- Alma mater: University of Nottingham
- Profession: Doctor
- Field: Public Health

= Jatinder Hayre =

British doctor and public health academic

Jatinder Hayre is a British medical doctor and public health academic, based at the Wolfson Institute of Population Health, Queen Mary University of London. His work examines the social determinants of health and health inequalities. His book, The Lost Generation of COVID‑19, analyses the pandemic’s impact on children and young people. He also engages in health advocacy work.

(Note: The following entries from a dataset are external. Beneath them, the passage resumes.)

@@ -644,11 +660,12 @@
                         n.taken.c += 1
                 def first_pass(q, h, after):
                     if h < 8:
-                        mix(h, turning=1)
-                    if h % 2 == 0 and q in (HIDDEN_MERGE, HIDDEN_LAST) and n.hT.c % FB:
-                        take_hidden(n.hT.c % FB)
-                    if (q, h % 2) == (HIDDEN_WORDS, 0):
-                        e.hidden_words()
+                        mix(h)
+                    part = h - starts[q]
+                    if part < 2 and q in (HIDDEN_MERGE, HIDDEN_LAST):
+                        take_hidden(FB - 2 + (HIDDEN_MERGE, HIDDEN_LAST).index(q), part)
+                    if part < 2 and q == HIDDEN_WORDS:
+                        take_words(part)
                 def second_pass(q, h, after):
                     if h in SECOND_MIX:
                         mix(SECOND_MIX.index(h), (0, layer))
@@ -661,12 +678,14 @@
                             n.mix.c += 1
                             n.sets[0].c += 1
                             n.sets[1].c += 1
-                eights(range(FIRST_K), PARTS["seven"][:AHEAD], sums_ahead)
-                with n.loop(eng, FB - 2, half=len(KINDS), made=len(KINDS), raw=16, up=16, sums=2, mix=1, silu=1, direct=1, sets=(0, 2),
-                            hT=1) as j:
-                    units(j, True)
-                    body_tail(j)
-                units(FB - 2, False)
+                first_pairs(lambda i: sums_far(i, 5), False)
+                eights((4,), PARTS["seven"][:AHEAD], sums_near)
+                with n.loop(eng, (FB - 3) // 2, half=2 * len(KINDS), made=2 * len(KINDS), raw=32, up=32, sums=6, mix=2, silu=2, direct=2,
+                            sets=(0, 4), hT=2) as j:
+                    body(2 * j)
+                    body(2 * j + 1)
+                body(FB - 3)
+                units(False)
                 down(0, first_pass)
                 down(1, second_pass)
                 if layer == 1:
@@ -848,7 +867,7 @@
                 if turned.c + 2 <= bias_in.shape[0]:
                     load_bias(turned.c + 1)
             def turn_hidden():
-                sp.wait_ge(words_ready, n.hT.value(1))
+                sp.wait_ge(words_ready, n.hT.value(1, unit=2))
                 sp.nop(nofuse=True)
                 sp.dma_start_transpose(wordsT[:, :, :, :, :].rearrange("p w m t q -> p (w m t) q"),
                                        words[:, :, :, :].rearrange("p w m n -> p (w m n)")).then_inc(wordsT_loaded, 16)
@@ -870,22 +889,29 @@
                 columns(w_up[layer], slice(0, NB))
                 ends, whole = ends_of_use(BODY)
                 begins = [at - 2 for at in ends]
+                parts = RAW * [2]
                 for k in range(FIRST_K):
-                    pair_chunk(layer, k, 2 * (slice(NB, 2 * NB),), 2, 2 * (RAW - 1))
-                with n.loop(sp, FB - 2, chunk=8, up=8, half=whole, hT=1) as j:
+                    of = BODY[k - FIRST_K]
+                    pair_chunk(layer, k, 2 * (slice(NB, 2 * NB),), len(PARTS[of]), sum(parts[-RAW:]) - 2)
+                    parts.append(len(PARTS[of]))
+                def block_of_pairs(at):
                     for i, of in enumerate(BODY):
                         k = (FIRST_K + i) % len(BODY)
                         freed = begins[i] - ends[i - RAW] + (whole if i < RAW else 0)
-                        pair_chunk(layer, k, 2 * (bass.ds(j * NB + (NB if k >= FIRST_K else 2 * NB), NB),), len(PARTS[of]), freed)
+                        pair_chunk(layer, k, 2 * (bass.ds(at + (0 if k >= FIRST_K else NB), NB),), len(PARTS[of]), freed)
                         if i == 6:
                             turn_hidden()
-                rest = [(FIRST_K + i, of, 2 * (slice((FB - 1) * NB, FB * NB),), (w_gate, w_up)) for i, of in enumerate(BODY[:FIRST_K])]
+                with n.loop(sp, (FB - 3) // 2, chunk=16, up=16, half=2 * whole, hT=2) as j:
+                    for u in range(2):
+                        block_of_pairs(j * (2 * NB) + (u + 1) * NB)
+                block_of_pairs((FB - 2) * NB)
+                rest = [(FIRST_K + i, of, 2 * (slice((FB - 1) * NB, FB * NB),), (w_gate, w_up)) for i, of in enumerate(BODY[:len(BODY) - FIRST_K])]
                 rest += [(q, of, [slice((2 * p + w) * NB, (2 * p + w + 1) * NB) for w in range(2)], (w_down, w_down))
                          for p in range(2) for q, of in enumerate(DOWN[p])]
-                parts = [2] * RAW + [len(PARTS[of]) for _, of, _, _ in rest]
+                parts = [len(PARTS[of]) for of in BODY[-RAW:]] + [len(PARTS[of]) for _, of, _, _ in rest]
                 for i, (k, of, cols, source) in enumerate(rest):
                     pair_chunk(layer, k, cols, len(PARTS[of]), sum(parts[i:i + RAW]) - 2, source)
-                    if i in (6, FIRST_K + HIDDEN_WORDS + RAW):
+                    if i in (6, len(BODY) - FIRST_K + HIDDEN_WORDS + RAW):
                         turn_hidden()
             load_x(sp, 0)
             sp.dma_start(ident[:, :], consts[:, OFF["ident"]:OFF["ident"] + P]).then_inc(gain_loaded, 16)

== Early life and education ==
Born in the Black Country, West Midlands, to a cleaner and metal-worker, Hayre credits his working-class upbringing defining his interest in public health and policy. He graduated from the University of Nottingham after studying medicine, and has remained affiliated with the institution as a research fellow.

== Career ==

=== Clinical practice ===
Hayre practices as a doctor in the National Health Service. He has been a vocal critic on the working conditions in the NHS and has opposed the use and expansion of Physician and Anaesthesia Associates on patient-safety grounds. He was supportive of the industrial action taken by BMA on junior doctor pay.

=== Academic research ===
In 2020, Hayre was commissioned by the Independent SAGE group to lead a report exploring the interaction of the COVID-19 pandemic on health inequality, he was critical of the poor state of social security in the United Kingdom. Hayre's public health work continues at Queen Mary University of London, with a focus on child health inequality, particularly exploring early-years interventions such as the Sure Start programme. In April 2025, Hayre published his book, The Lost Generation of COVID‑19, analysing the health and social impact of the COVID-19 pandemic on children, highlighting the long-term implications and societal impact of inequality. He has proposed the Hayre Doctrine of Weighted Universalism in response to growing child health inequality.

=== Health advocacy ===
Hayre serves as Vice Director of the Socialist Health Association and a previous Co-Chair of The Fabian Society Health Network. He is the National Spokesperson for Keep Our NHS Public. Alongside his academic output, Hayre is a regular commentator on NHS policy and health inequalities, he has written in various media outlets, such as The Independent, City AM, and Jacobin. He is a member of INRICH — leading workshops on reducing child health inequality.